» Your task:
From the listing below, pull out the lines that hold "IndirectOffsetOnAxis".

» Input data:
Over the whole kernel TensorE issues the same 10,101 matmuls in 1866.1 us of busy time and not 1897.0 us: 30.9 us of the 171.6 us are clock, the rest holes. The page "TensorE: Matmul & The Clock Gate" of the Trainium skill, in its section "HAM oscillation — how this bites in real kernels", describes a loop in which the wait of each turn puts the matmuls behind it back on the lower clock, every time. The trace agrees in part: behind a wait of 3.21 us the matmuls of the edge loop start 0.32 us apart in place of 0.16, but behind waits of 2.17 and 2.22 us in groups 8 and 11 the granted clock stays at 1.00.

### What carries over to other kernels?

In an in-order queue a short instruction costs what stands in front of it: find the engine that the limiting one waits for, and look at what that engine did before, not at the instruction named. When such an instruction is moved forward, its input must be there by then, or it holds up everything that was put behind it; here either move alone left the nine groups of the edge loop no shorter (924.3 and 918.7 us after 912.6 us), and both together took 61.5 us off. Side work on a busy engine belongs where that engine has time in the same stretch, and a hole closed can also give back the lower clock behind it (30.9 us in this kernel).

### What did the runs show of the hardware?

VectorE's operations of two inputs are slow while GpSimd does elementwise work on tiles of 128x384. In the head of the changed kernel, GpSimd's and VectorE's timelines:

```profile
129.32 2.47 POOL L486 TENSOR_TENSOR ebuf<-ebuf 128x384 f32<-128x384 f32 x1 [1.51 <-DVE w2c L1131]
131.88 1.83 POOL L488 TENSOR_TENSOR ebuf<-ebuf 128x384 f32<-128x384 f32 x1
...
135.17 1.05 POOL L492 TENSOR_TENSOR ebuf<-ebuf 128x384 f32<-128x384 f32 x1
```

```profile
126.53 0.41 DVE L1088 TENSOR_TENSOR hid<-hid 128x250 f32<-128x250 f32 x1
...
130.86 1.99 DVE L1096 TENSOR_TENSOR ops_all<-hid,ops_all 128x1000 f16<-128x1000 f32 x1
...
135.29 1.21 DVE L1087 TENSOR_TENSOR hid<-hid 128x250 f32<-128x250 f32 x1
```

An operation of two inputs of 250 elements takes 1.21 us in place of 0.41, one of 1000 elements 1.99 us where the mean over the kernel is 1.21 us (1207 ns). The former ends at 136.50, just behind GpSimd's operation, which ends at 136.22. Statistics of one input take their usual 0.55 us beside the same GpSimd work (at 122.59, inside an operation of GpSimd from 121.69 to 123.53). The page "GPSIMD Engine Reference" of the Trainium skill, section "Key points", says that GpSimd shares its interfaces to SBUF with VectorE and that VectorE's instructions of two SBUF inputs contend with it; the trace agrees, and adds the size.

---

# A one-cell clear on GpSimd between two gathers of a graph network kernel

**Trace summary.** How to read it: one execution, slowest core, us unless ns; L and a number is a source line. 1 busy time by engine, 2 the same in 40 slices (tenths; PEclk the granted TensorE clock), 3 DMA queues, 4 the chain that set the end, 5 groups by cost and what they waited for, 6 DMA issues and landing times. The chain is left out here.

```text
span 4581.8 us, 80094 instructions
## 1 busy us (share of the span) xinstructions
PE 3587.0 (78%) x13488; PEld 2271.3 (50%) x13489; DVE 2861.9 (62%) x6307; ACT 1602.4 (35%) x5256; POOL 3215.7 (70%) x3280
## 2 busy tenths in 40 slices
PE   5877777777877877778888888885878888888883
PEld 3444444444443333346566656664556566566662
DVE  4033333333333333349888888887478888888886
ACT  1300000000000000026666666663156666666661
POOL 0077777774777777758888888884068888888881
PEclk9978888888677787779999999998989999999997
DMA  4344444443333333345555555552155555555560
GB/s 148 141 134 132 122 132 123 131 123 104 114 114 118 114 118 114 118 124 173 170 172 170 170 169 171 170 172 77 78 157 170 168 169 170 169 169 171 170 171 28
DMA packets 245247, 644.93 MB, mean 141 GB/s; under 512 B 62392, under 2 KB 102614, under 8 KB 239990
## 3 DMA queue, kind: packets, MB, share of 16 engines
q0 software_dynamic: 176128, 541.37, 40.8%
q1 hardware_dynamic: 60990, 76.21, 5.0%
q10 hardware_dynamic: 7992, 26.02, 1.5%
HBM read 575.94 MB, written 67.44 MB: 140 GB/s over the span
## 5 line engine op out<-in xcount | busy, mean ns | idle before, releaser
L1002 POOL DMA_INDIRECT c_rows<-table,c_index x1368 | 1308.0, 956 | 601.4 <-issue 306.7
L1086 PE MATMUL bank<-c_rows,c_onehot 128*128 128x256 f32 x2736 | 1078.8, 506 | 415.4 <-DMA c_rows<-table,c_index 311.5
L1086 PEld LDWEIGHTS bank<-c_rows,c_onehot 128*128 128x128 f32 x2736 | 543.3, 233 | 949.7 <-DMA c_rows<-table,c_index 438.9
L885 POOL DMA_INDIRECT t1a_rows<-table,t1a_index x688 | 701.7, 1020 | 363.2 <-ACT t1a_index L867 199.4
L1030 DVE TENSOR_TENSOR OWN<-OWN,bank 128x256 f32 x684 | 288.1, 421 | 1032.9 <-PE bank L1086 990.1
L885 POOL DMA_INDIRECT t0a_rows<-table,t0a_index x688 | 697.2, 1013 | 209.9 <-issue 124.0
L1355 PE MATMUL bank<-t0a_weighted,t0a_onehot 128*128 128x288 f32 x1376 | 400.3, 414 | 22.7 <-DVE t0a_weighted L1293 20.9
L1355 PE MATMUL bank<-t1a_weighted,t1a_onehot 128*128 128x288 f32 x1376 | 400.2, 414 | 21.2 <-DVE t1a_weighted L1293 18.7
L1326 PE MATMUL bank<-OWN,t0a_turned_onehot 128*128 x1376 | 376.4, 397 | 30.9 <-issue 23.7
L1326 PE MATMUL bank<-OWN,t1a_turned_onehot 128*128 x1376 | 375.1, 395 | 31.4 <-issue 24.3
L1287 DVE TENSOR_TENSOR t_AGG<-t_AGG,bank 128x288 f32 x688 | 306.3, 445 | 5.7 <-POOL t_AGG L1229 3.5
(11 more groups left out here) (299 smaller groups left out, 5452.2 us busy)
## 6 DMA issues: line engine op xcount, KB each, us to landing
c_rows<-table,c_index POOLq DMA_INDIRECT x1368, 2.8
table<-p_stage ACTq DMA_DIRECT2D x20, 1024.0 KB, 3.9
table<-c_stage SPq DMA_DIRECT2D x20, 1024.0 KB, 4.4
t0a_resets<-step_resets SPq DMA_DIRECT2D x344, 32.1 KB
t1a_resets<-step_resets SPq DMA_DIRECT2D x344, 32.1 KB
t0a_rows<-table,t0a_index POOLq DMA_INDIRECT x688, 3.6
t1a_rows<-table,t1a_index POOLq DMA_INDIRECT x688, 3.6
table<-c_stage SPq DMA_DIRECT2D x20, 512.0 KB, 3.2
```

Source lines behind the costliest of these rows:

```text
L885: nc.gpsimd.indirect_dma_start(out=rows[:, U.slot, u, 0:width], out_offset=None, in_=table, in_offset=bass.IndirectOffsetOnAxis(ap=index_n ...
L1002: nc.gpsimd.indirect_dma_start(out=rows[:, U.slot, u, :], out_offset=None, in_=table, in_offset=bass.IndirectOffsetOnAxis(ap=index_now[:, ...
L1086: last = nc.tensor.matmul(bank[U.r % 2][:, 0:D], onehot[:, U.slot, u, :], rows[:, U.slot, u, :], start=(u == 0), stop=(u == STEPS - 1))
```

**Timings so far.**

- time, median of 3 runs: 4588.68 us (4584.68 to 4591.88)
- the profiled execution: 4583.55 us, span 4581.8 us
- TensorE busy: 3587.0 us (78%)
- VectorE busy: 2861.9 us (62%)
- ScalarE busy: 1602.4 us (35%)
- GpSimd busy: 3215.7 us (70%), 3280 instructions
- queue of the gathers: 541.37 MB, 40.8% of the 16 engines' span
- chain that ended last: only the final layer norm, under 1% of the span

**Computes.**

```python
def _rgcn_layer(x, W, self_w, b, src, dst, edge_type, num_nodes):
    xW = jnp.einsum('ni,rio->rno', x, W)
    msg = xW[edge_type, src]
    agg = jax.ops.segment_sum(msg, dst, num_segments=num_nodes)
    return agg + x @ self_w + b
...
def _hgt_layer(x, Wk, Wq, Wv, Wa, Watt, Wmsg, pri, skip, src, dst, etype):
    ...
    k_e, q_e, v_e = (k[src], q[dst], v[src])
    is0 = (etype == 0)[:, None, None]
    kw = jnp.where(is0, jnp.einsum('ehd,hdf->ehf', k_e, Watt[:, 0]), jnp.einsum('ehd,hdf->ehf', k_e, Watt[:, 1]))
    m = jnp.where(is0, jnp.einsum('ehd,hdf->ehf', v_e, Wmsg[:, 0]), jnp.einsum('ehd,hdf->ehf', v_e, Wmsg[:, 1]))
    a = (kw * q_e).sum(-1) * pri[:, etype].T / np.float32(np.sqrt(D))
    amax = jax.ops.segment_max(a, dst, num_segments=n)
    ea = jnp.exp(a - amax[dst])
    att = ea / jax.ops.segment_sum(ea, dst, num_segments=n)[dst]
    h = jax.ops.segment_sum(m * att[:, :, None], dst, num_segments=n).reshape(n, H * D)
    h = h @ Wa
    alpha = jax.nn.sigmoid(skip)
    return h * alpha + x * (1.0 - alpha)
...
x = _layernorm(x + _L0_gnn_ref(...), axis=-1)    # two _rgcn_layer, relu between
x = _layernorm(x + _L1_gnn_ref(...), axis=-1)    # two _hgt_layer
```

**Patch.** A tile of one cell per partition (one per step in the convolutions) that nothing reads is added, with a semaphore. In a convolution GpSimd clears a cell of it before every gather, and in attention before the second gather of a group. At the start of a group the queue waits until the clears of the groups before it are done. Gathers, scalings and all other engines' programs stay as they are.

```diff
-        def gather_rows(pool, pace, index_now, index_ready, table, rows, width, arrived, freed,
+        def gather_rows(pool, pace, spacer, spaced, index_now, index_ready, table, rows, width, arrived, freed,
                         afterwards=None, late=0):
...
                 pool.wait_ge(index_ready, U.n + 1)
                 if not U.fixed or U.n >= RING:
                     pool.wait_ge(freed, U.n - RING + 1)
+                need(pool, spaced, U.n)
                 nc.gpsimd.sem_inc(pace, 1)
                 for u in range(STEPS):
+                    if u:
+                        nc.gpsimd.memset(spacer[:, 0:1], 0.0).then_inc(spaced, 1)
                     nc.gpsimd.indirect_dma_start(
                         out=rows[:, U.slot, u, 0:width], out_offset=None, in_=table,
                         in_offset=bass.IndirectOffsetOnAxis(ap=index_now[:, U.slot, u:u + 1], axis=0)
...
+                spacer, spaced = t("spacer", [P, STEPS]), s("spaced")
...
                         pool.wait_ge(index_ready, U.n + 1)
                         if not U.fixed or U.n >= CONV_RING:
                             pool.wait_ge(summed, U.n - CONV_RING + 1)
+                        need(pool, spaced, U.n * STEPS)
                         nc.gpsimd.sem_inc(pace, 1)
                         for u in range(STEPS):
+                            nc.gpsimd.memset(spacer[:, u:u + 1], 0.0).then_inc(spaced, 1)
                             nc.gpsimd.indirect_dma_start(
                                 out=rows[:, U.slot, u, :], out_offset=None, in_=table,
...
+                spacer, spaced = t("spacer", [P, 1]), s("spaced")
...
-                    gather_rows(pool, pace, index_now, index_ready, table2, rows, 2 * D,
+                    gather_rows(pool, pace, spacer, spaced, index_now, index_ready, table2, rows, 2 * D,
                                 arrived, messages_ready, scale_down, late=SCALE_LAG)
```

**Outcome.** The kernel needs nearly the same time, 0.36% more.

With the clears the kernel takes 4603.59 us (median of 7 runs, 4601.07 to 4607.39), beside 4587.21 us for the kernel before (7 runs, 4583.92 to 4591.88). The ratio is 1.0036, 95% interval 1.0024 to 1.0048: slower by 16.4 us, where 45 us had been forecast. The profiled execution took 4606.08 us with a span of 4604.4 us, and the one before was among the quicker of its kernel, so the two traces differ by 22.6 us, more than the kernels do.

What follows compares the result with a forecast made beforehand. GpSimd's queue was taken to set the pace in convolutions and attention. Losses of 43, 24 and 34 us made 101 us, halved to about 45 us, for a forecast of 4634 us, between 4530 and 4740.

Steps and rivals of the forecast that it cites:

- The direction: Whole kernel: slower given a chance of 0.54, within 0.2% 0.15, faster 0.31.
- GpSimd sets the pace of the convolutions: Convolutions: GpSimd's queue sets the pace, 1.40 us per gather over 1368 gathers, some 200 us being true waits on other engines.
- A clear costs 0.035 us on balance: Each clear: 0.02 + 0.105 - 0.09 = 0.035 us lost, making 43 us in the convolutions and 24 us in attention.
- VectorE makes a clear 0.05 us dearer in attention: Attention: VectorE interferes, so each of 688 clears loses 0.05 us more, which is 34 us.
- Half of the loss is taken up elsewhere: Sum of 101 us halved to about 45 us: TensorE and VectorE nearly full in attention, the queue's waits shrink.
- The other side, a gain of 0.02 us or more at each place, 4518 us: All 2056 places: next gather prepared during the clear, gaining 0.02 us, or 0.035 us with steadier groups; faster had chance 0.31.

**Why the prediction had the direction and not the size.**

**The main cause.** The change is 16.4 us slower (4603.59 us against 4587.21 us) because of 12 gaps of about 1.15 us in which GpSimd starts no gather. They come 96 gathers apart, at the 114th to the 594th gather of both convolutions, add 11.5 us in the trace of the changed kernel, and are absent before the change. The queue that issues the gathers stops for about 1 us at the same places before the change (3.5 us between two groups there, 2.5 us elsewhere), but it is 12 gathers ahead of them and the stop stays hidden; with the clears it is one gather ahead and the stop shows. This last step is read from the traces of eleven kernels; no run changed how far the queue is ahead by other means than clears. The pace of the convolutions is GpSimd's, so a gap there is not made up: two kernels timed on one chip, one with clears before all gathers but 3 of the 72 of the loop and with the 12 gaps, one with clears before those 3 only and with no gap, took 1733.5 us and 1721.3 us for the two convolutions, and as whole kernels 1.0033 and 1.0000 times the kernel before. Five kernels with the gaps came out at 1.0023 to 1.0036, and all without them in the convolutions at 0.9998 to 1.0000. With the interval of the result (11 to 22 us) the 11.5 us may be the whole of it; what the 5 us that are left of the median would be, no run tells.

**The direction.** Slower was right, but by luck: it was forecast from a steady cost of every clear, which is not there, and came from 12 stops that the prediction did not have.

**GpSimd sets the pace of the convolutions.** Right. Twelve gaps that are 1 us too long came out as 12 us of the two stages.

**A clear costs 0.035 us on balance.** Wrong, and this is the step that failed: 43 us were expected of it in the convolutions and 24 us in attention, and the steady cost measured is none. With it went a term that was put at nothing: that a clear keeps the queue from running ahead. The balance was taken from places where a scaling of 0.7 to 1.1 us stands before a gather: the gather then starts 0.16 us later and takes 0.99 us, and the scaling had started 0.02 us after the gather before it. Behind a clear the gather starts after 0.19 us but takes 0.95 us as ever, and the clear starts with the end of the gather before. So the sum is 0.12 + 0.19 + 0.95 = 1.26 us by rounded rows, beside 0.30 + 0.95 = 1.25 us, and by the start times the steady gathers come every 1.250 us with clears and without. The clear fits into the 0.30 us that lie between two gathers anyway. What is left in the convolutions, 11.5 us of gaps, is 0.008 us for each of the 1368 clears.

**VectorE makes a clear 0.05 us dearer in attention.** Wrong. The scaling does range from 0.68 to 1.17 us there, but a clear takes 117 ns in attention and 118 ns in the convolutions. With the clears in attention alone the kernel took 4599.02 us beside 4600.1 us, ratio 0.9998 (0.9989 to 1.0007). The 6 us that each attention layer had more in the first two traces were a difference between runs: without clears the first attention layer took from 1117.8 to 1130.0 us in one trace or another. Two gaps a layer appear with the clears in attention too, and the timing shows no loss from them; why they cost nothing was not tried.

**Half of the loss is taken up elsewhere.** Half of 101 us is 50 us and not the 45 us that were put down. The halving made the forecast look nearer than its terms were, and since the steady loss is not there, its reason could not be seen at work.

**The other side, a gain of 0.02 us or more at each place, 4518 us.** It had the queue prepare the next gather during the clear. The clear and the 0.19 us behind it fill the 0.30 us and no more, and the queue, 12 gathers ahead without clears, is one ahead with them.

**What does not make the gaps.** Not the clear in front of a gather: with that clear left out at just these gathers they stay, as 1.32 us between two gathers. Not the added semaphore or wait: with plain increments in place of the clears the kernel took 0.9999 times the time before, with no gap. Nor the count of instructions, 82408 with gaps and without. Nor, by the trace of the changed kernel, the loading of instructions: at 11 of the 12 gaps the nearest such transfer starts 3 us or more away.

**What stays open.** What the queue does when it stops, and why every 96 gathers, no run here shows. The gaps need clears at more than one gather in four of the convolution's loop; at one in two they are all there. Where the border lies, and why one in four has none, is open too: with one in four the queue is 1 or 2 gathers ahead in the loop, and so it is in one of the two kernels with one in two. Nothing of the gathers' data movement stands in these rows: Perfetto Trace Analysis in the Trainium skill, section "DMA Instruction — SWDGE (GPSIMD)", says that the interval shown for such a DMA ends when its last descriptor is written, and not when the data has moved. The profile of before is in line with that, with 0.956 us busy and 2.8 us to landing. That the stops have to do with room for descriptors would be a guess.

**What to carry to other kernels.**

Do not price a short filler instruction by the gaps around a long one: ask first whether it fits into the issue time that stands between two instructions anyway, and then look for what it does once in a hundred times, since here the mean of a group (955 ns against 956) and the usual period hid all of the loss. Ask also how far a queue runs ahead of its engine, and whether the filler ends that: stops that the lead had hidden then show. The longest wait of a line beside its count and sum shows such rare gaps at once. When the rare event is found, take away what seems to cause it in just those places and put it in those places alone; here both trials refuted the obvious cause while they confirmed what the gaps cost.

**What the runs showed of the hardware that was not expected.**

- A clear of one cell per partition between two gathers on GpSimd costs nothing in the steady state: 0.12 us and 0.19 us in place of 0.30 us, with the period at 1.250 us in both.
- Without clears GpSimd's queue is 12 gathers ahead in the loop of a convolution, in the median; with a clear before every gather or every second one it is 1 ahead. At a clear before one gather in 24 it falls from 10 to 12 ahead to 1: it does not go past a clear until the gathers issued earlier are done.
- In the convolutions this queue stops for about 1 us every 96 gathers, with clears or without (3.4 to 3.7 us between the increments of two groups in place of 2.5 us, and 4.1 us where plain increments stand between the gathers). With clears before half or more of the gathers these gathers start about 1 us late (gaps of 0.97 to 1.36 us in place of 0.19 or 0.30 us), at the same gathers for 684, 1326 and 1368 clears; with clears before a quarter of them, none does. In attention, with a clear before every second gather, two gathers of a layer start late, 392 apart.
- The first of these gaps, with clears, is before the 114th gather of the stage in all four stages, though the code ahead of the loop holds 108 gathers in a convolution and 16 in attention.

» Answer space:
L885: nc.gpsimd.indirect_dma_start(out=rows[:, U.slot, u, 0:width], out_offset=None, in_=table, in_offset=bass.IndirectOffsetOnAxis(ap=index_n ...
L1002: nc.gpsimd.indirect_dma_start(out=rows[:, U.slot, u, :], out_offset=None, in_=table, in_offset=bass.IndirectOffsetOnAxis(ap=index_now[:, ...
                         in_offset=bass.IndirectOffsetOnAxis(ap=index_now[:, U.slot, u:u + 1], axis=0)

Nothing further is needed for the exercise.